▸ RECORD EXCERPTS
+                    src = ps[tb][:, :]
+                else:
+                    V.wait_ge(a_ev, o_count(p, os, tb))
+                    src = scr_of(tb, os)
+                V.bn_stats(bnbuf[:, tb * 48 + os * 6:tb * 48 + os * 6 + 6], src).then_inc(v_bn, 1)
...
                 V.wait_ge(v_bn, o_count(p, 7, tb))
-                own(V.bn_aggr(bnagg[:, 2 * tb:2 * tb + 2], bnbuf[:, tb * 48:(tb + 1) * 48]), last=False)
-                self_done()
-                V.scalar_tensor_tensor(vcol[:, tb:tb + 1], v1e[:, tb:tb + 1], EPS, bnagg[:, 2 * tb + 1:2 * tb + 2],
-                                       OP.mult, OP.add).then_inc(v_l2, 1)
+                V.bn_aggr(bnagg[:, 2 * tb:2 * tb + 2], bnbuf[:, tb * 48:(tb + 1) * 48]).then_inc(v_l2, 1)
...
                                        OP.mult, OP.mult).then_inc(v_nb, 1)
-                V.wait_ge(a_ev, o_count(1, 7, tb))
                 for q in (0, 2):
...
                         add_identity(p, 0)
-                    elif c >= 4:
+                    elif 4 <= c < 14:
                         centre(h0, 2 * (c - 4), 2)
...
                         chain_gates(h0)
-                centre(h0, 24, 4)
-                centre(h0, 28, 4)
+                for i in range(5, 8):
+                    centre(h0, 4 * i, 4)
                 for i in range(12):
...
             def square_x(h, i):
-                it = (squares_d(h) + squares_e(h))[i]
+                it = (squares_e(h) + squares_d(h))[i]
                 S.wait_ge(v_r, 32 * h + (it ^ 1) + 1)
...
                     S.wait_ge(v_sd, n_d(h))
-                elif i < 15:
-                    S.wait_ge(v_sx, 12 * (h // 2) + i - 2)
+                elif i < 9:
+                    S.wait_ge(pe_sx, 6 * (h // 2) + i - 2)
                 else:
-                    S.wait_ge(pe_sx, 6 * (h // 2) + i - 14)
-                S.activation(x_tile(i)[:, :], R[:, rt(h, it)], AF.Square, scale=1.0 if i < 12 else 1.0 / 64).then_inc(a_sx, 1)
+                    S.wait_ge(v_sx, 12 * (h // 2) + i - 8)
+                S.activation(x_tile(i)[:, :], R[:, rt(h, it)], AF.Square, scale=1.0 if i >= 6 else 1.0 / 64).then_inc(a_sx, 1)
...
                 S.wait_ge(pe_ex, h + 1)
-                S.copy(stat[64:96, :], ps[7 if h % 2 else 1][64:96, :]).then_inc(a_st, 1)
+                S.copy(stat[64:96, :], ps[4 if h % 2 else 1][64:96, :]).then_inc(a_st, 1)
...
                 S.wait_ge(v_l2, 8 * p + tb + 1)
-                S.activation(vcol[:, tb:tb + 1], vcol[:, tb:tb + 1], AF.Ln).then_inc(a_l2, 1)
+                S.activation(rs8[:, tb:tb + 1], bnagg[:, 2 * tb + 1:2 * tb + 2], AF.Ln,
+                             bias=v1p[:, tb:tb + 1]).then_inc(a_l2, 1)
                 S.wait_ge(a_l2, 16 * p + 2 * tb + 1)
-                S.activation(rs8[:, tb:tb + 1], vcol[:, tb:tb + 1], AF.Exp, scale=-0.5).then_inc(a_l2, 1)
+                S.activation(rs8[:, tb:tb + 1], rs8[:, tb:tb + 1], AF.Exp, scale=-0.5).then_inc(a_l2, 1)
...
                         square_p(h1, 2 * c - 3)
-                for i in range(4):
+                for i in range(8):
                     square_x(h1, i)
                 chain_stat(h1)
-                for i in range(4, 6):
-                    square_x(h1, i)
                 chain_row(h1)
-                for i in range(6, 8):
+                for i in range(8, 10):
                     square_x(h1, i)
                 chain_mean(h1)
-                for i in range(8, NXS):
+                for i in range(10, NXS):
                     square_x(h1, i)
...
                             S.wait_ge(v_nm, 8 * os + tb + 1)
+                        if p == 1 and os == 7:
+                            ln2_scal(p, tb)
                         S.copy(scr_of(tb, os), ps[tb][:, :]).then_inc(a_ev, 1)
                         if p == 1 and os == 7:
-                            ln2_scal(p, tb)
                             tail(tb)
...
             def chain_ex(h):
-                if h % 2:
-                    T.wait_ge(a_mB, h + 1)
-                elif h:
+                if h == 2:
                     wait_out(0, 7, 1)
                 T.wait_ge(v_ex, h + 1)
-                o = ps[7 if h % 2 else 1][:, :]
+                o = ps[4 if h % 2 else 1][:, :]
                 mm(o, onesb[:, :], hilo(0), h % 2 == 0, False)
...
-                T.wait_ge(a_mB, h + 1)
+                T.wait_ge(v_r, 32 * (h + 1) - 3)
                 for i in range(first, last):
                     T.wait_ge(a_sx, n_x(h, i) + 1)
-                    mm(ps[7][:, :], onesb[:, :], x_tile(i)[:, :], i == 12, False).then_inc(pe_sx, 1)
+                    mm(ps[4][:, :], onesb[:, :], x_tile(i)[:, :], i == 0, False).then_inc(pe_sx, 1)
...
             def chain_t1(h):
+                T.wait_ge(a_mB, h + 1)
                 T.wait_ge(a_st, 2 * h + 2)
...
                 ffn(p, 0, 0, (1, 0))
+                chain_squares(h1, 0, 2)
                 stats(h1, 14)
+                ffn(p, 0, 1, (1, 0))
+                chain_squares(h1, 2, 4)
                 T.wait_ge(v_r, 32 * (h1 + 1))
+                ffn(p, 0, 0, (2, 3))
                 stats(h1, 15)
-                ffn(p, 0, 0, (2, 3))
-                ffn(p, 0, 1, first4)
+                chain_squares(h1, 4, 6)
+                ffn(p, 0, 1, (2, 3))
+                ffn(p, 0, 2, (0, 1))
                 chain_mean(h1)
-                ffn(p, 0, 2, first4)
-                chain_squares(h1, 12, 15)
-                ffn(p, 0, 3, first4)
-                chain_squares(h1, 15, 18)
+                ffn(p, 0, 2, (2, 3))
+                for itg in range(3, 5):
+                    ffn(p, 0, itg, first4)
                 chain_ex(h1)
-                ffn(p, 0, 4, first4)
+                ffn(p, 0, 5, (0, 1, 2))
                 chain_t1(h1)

▸ PROBLEM TO SOLVE
The records above must be transcribed without a single omission.

▸ ANSWER BOX
+                    src = ps[tb][:, :]
+                else:
+                    V.wait_ge(a_ev, o_count(p, os, tb))
+                    src = scr_of(tb, os)
+                V.bn_stats(bnbuf[:, tb * 48 + os * 6:tb * 48 + os * 6 + 6], src).then_inc(v_bn, 1)
...
                 V.wait_ge(v_bn, o_count(p, 7, tb))
-                own(V.bn_aggr(bnagg[:, 2 * tb:2 * tb + 2], bnbuf[:, tb * 48:(tb + 1) * 48]), last=False)
-                self_done()
-                V.scalar_tensor_tensor(vcol[:, tb:tb + 1], v1e[:, tb:tb + 1], EPS, bnagg[:, 2 * tb + 1:2 * tb + 2],
-                                       OP.mult, OP.add).then_inc(v_l2, 1)
+                V.bn_aggr(bnagg[:, 2 * tb:2 * tb + 2], bnbuf[:, tb * 48:(tb + 1) * 48]).then_inc(v_l2, 1)
...
                                        OP.mult, OP.mult).then_inc(v_nb, 1)
-                V.wait_ge(a_ev, o_count(1, 7, tb))
                 for q in (0, 2):
...
                         add_identity(p, 0)
-                    elif c >= 4:
+                    elif 4 <= c < 14:
                         centre(h0, 2 * (c - 4), 2)
...
                         chain_gates(h0)
-                centre(h0, 24, 4)
-                centre(h0, 28, 4)
+                for i in range(5, 8):
+                    centre(h0, 4 * i, 4)
                 for i in range(12):
...
             def square_x(h, i):
-                it = (squares_d(h) + squares_e(h))[i]
+                it = (squares_e(h) + squares_d(h))[i]
                 S.wait_ge(v_r, 32 * h + (it ^ 1) + 1)
...
                     S.wait_ge(v_sd, n_d(h))
-                elif i < 15:
-                    S.wait_ge(v_sx, 12 * (h // 2) + i - 2)
+                elif i < 9:
+                    S.wait_ge(pe_sx, 6 * (h // 2) + i - 2)
                 else:
-                    S.wait_ge(pe_sx, 6 * (h // 2) + i - 14)
-                S.activation(x_tile(i)[:, :], R[:, rt(h, it)], AF.Square, scale=1.0 if i < 12 else 1.0 / 64).then_inc(a_sx, 1)
+                    S.wait_ge(v_sx, 12 * (h // 2) + i - 8)
+                S.activation(x_tile(i)[:, :], R[:, rt(h, it)], AF.Square, scale=1.0 if i >= 6 else 1.0 / 64).then_inc(a_sx, 1)
...
                 S.wait_ge(pe_ex, h + 1)
-                S.copy(stat[64:96, :], ps[7 if h % 2 else 1][64:96, :]).then_inc(a_st, 1)
+                S.copy(stat[64:96, :], ps[4 if h % 2 else 1][64:96, :]).then_inc(a_st, 1)
...
                 S.wait_ge(v_l2, 8 * p + tb + 1)
-                S.activation(vcol[:, tb:tb + 1], vcol[:, tb:tb + 1], AF.Ln).then_inc(a_l2, 1)
+                S.activation(rs8[:, tb:tb + 1], bnagg[:, 2 * tb + 1:2 * tb + 2], AF.Ln,
+                             bias=v1p[:, tb:tb + 1]).then_inc(a_l2, 1)
                 S.wait_ge(a_l2, 16 * p + 2 * tb + 1)
-                S.activation(rs8[:, tb:tb + 1], vcol[:, tb:tb + 1], AF.Exp, scale=-0.5).then_inc(a_l2, 1)
+                S.activation(rs8[:, tb:tb + 1], rs8[:, tb:tb + 1], AF.Exp, scale=-0.5).then_inc(a_l2, 1)
...
                         square_p(h1, 2 * c - 3)
-                for i in range(4):
+                for i in range(8):
                     square_x(h1, i)
                 chain_stat(h1)
-                for i in range(4, 6):
-                    square_x(h1, i)
                 chain_row(h1)
-                for i in range(6, 8):
+                for i in range(8, 10):
                     square_x(h1, i)
                 chain_mean(h1)
-                for i in range(8, NXS):
+                for i in range(10, NXS):
                     square_x(h1, i)
...
                             S.wait_ge(v_nm, 8 * os + tb + 1)
+                        if p == 1 and os == 7:
+                            ln2_scal(p, tb)
                         S.copy(scr_of(tb, os), ps[tb][:, :]).then_inc(a_ev, 1)
                         if p == 1 and os == 7:
-                            ln2_scal(p, tb)
                             tail(tb)
...
             def chain_ex(h):
-                if h % 2:
-                    T.wait_ge(a_mB, h + 1)
-                elif h:
+                if h == 2:
                     wait_out(0, 7, 1)
                 T.wait_ge(v_ex, h + 1)
-                o = ps[7 if h % 2 else 1][:, :]
+                o = ps[4 if h % 2 else 1][:, :]
                 mm(o, onesb[:, :], hilo(0), h % 2 == 0, False)
...
-                T.wait_ge(a_mB, h + 1)
+                T.wait_ge(v_r, 32 * (h + 1) - 3)
                 for i in range(first, last):
                     T.wait_ge(a_sx, n_x(h, i) + 1)
-                    mm(ps[7][:, :], onesb[:, :], x_tile(i)[:, :], i == 12, False).then_inc(pe_sx, 1)
+                    mm(ps[4][:, :], onesb[:, :], x_tile(i)[:, :], i == 0, False).then_inc(pe_sx, 1)
...
             def chain_t1(h):
+                T.wait_ge(a_mB, h + 1)
                 T.wait_ge(a_st, 2 * h + 2)
...
                 ffn(p, 0, 0, (1, 0))
+                chain_squares(h1, 0, 2)
                 stats(h1, 14)
+                ffn(p, 0, 1, (1, 0))
+                chain_squares(h1, 2, 4)
                 T.wait_ge(v_r, 32 * (h1 + 1))
+                ffn(p, 0, 0, (2, 3))
                 stats(h1, 15)
-                ffn(p, 0, 0, (2, 3))
-                ffn(p, 0, 1, first4)
+                chain_squares(h1, 4, 6)
+                ffn(p, 0, 1, (2, 3))
+                ffn(p, 0, 2, (0, 1))
                 chain_mean(h1)
-                ffn(p, 0, 2, first4)
-                chain_squares(h1, 12, 15)
-                ffn(p, 0, 3, first4)
-                chain_squares(h1, 15, 18)
+                ffn(p, 0, 2, (2, 3))
+                for itg in range(3, 5):
+                    ffn(p, 0, itg, first4)
                 chain_ex(h1)
-                ffn(p, 0, 4, first4)
+                ffn(p, 0, 5, (0, 1, 2))
                 chain_t1(h1)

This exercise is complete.